The common sense of man approves the judgment mentioned by Puffendorf that the Bolognian law which enacted, “that whoever drew blood in the streets should be punished with the utmost severity” did not extend to the surgeon who opened the vein of a person that fell down in the street in a fit. The same common sense accepts the ruling, cited by Plowden that the statute of 1st Edward II, which enacts that a prisoner who breaks prison shall be guilty of felony does not extend to a prisoner who breaks out when the prison is on fire — “for he is not to be hanged because he would not stay to be burnt.”
Tellingly, the ur-textualist Justice Scalia himself quotes this language from Kirby when it suits him.
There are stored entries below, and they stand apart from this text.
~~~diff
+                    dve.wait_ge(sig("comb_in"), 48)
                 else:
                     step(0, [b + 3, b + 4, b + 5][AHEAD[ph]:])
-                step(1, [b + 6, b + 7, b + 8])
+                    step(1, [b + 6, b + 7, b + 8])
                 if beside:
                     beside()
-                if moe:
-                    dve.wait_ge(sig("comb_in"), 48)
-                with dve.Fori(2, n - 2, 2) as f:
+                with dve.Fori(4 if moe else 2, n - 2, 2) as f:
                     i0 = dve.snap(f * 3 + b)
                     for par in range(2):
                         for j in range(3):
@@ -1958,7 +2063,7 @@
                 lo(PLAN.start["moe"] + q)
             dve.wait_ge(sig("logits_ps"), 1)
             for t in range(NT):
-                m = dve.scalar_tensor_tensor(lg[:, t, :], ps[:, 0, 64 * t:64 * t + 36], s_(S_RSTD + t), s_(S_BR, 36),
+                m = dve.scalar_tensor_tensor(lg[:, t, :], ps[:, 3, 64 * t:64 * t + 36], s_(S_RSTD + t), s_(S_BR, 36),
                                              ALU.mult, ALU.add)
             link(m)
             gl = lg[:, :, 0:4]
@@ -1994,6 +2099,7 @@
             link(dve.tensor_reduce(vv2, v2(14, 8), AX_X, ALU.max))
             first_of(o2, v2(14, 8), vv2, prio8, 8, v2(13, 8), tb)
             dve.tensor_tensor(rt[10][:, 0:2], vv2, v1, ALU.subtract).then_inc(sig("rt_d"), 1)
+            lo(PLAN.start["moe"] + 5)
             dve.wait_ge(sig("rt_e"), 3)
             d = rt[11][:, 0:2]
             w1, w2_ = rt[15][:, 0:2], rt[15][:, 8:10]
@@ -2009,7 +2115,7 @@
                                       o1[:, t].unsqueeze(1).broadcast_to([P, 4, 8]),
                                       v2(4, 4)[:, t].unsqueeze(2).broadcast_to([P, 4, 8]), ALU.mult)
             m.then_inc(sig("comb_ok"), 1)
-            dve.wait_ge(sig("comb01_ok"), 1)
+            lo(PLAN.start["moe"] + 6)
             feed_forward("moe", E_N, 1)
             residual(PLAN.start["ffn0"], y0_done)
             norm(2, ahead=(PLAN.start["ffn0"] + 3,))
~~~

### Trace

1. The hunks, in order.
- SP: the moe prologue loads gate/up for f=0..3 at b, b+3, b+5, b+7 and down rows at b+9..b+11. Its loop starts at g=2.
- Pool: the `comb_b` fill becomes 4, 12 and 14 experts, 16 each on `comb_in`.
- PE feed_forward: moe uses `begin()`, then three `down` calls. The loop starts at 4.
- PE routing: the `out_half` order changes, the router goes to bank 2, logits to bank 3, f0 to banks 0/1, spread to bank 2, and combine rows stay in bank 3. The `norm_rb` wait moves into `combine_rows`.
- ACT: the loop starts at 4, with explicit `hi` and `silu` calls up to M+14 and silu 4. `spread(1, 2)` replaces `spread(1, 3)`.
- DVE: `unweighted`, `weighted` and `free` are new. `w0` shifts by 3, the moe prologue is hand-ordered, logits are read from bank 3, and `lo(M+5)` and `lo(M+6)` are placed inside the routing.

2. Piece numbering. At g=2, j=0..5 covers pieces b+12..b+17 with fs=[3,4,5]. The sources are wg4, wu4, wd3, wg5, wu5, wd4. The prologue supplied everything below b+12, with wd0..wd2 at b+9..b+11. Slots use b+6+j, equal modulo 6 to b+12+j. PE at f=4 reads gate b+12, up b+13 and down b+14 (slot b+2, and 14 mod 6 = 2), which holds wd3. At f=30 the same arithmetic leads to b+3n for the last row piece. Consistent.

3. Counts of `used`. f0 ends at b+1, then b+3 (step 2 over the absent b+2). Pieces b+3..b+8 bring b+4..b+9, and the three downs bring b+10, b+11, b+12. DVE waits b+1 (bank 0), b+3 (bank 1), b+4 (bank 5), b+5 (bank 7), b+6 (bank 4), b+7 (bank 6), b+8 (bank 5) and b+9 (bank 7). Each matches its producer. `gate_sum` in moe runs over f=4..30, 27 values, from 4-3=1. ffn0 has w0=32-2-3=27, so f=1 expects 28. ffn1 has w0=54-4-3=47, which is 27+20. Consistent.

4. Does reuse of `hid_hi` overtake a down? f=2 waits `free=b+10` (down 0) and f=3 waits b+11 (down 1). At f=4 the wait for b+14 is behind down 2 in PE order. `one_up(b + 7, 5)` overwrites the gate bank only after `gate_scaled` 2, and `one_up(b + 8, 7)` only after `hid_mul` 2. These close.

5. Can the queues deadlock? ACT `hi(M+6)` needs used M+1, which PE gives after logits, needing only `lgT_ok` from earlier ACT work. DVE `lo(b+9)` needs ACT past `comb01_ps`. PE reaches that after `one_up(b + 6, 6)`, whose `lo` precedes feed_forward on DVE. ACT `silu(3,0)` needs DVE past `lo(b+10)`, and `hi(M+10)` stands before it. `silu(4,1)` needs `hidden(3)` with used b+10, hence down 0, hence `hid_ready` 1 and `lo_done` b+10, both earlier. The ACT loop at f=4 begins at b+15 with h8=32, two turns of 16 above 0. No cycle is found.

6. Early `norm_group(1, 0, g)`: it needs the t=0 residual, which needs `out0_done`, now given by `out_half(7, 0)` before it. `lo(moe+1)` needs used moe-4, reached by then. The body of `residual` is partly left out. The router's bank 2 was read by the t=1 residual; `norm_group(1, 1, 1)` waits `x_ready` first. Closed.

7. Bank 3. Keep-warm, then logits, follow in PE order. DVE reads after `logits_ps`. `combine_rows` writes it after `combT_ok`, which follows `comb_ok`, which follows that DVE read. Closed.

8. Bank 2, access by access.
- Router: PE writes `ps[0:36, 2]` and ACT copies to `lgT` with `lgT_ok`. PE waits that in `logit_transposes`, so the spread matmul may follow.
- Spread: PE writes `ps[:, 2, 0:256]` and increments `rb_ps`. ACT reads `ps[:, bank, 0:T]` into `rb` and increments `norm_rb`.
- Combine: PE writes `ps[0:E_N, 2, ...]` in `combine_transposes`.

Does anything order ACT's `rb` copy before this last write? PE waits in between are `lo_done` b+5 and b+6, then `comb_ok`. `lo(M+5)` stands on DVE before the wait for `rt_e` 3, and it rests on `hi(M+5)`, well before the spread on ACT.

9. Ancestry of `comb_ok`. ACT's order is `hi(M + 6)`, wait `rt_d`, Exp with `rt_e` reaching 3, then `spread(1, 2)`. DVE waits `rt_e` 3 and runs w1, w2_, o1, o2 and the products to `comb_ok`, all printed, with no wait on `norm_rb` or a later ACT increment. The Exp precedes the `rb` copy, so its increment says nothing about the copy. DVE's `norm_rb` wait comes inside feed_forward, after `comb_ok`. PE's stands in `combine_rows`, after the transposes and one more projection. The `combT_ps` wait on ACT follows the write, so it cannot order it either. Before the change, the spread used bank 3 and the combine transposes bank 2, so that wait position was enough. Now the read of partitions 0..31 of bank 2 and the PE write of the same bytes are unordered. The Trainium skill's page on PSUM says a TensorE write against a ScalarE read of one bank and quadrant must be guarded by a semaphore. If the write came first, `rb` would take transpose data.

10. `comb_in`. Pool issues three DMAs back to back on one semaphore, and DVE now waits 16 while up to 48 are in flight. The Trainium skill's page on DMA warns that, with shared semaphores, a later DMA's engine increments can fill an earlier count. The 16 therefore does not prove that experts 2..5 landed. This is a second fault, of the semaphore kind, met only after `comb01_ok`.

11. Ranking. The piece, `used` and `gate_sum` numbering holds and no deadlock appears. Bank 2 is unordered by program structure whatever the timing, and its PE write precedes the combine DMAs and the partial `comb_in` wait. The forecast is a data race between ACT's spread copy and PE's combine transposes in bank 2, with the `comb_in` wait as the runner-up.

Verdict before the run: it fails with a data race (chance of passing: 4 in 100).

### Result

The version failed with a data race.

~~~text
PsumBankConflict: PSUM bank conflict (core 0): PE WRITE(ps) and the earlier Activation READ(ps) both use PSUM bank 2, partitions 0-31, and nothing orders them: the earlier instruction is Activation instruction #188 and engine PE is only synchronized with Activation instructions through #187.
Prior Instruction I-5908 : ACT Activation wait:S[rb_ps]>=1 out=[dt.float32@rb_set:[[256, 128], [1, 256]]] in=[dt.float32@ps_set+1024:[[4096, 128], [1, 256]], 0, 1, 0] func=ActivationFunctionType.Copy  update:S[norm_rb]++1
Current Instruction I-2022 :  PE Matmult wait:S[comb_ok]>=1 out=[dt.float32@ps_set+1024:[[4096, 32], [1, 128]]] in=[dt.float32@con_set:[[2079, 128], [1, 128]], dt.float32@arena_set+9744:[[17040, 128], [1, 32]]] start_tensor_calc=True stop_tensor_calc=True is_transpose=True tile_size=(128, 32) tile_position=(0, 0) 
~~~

See his dissent in K Mart Corp. v. Cartier, Inc., 486 U.S. 281 (1988).
Applying this principle, I would not return the escaped slave, I would not hang Billy Budd, and I would not permit TransAm to fire the frozen trucker. I recognize that reasonable people can disagree about which results are absurd and which are merely disagreeable. I’m happy to have that fight. But if one reading of the law threatens an abstract harm in the future, and another reading threatens a concrete harm to an identified victim right now, I think the choice is clear. People do not lose respect for the Law when it declines to impose absurdities. They lose respect for the Law when it imposes them.